Ayer llegué muy cansado a la casa y me tumbé en la cama. Tenía intención de escribir algo acá, pero el cansancio me ganó y pensé en ver una película que había dejado a la mitad, no sin antes sentirme un poco mal de no haber tenido la voluntad suficiente para pararme de la cama y teclear unas cuantas palabras.
Antes de prender el televisor cerré los ojos y casi me quedo dormido, pero aproveché que tenía los lentes de contacto puestos, y cuando me puse de pie para quitármelos, decidí terminar de ver la película.
Era, digamos, un thriller psicológico, en el que no se sabía si el personaje alucinaba o si en verdad estaba viviendo todo lo que le pasaba.
Al final la historia tenía un giro inesperado que lo dejaba todo claro, y ese, creo, fue el gancho narrativo con el que sus creadores querían dejar claro lo tesos que son al momento de narrar una historia.
No sé que tanto se debe recurrir a esos giros inesperados de último momento para concluir una historia. Creo que me habría gustado más si hubieran dejado el final abierto.
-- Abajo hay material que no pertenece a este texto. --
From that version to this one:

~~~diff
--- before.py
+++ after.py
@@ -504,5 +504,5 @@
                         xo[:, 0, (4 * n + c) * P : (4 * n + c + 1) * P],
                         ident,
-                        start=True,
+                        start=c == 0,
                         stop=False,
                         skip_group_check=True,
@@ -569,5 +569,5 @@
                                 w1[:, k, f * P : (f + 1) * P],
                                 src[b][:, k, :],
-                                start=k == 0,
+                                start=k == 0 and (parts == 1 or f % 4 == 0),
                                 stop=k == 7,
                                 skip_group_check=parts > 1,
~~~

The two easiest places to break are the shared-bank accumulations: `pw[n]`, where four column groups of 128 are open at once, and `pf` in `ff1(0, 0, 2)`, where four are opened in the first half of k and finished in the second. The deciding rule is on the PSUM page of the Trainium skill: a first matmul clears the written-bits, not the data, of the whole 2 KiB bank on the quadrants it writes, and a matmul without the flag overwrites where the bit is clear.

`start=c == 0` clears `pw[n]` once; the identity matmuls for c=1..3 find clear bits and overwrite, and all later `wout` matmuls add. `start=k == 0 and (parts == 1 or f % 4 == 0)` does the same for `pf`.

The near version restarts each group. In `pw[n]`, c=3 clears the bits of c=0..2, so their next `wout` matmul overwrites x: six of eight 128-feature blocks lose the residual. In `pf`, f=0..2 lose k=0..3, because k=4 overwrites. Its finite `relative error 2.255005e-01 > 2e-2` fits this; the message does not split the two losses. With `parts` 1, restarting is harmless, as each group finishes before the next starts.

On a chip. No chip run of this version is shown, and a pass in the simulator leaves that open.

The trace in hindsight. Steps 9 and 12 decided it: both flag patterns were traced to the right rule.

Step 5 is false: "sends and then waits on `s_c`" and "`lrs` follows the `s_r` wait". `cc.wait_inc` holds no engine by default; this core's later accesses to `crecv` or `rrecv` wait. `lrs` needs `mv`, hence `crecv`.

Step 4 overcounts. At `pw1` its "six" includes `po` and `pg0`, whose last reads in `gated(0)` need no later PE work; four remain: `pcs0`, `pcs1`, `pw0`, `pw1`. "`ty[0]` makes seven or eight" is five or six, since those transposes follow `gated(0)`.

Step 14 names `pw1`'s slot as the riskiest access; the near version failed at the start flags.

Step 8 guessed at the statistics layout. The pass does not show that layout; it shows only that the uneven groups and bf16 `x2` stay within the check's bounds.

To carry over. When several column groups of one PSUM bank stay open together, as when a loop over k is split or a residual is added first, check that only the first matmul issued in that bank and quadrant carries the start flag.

A pesar de lo absurdo que resultaba todo, tenía ganas de que en verdad el personaje estuviera alucinando o, mejor aún, que no fuera ilusión sino la mera realidad patas arriba.
Igual no culpo a los creadores de la película, pues bien se sabe que una de las partes más jodidas de la creación de una historia es el final, quizá el segmento que debe ser más pulcro, y del que uno, como lector o televidente y por pura pereza, siempre espera uno de esos finales redonditos que conectan todos los puntos, por decirlo de alguna manera.